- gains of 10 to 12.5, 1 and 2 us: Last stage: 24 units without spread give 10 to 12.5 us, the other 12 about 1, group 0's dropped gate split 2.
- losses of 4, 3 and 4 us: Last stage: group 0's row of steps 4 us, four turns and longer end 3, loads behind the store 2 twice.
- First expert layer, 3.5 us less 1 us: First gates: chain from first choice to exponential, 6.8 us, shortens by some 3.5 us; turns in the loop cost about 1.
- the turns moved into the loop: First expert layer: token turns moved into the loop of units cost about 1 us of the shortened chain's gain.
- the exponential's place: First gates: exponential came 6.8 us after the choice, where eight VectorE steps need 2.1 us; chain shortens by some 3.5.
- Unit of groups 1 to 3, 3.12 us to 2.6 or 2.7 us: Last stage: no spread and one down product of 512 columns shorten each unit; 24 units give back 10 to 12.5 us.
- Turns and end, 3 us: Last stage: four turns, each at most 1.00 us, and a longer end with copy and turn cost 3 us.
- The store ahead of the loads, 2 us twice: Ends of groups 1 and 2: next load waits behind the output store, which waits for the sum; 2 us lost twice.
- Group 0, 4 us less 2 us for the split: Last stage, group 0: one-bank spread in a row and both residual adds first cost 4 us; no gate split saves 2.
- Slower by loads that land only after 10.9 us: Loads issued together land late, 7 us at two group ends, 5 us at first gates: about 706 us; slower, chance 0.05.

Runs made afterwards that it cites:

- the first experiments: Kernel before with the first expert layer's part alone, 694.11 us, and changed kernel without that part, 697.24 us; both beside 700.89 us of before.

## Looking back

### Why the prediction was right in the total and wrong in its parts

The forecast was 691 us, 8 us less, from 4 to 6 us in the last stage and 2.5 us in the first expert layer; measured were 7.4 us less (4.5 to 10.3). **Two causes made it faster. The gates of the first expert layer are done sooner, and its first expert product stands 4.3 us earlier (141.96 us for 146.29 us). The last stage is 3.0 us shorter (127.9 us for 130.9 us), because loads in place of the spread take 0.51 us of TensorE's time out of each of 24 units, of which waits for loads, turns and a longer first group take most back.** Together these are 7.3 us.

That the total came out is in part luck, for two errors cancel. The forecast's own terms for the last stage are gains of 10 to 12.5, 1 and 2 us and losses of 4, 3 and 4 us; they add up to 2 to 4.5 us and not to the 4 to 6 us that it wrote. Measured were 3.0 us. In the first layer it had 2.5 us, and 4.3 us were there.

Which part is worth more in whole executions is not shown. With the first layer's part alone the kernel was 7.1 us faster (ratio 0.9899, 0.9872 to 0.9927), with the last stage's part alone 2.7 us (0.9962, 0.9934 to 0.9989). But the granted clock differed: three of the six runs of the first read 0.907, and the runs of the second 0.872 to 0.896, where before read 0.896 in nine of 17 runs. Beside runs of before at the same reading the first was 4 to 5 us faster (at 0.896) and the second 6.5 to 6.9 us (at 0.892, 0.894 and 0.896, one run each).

**Problem to solve**: Could you return exactly the stretch of the data above that starts at the line with "- the first" and ends at the line with "### Why the", both lines included?

**Solution for this task**:
- the first experiments: Kernel before with the first expert layer's part alone, 694.11 us, and changed kernel without that part, 697.24 us; both beside 700.89 us of before.

## Looking back

### Why the prediction was right in the total and wrong in its parts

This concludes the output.